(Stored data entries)
_ _ _ _ _ _ _

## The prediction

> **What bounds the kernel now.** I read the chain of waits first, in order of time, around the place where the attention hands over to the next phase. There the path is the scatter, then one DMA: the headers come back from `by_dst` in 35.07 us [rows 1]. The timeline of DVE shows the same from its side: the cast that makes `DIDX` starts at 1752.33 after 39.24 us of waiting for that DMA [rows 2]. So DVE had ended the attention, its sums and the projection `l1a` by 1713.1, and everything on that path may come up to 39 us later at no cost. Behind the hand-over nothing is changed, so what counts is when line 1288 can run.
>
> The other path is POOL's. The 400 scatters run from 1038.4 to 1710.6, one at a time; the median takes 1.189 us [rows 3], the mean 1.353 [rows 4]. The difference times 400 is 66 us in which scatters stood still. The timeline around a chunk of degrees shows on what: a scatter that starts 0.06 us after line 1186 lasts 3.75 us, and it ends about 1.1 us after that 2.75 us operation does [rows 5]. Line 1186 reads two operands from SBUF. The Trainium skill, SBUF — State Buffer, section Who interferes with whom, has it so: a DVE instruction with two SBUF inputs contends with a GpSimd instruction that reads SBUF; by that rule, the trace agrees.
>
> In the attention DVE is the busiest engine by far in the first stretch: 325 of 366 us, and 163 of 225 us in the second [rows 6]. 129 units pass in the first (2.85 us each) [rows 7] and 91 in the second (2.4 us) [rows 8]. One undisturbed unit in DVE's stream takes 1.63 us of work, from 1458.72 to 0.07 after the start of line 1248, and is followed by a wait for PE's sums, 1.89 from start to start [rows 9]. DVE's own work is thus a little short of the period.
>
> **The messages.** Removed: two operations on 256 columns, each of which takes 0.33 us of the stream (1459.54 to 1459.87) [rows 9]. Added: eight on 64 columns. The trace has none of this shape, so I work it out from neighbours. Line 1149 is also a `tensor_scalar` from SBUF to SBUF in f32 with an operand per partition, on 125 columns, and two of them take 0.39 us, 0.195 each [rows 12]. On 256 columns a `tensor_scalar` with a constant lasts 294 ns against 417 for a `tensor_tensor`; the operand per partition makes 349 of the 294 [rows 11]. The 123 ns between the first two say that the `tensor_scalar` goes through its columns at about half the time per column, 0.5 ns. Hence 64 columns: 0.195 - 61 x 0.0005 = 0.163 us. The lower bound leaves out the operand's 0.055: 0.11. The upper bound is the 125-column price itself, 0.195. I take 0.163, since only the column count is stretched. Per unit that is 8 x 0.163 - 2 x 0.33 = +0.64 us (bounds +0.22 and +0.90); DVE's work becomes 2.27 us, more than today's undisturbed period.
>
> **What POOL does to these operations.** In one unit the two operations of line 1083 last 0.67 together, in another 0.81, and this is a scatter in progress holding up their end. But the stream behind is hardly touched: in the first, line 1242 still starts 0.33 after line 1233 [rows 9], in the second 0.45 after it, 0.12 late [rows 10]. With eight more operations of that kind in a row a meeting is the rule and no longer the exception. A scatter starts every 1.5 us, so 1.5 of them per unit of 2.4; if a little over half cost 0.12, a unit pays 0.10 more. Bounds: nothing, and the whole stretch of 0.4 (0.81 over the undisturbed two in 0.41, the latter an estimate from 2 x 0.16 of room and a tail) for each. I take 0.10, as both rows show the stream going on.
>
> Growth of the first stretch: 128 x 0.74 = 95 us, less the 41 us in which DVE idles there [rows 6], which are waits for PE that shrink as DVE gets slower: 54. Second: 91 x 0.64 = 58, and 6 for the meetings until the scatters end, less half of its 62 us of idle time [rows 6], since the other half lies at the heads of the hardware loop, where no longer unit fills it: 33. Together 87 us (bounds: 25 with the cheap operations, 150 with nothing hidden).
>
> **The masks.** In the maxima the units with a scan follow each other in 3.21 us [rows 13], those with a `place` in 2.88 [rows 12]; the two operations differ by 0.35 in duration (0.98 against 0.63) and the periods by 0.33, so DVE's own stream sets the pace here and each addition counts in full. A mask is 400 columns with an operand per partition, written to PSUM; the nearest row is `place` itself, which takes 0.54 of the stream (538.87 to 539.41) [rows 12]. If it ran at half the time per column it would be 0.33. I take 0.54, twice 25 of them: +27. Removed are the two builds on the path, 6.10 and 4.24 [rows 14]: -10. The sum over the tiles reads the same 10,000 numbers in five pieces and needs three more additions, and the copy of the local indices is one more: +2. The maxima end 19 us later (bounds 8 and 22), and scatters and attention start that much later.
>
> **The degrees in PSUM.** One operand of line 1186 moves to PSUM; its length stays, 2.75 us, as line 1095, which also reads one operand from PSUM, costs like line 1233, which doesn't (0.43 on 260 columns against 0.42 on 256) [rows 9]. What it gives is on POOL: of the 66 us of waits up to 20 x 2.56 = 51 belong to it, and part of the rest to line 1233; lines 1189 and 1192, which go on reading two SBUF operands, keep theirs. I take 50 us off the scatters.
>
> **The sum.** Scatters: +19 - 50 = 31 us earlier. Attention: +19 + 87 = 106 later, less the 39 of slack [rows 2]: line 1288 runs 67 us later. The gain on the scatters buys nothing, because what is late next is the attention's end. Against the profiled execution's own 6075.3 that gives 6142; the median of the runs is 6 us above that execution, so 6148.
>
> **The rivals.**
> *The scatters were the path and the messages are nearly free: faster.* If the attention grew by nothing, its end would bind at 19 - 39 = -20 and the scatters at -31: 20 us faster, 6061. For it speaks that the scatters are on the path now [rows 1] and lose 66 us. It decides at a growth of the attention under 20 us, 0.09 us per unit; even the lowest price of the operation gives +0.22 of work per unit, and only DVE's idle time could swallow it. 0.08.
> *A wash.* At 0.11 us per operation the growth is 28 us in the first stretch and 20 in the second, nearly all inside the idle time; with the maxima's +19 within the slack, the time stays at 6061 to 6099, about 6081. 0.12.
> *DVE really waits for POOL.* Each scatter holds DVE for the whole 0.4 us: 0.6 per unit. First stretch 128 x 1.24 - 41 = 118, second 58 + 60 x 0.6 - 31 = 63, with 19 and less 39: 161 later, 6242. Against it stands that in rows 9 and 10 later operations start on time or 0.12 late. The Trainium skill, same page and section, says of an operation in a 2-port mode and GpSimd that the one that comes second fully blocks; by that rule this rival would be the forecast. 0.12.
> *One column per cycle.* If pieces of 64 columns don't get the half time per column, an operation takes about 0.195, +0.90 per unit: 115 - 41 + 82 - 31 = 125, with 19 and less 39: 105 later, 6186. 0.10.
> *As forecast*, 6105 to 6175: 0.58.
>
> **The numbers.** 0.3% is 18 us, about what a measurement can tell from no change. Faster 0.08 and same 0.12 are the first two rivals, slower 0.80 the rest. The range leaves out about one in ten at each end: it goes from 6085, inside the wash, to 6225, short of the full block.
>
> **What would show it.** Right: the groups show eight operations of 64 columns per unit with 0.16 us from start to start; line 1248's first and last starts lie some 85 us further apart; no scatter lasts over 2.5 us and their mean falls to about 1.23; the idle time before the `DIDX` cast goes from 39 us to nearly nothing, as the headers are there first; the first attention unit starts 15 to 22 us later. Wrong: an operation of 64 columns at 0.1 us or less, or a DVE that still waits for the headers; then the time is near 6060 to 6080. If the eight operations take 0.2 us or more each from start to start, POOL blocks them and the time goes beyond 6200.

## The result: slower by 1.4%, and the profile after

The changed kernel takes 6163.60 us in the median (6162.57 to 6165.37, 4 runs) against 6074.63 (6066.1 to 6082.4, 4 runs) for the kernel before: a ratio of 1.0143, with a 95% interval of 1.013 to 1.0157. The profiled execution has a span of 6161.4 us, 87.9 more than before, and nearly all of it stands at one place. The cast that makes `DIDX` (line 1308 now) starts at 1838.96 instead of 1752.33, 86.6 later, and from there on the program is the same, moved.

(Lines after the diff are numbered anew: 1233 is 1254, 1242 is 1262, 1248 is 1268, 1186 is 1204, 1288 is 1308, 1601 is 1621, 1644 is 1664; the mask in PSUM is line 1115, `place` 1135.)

_ _ _ _ _ _ _

What to produce: Using the data above, copy each line that contains "rivals".

The completed task:
> **The rivals.**
> **The numbers.** 0.3% is 18 us, about what a measurement can tell from no change. Faster 0.08 and same 0.12 are the first two rivals, slower 0.80 the rest. The range leaves out about one in ten at each end: it goes from 6085, inside the wash, to 6225, short of the full block.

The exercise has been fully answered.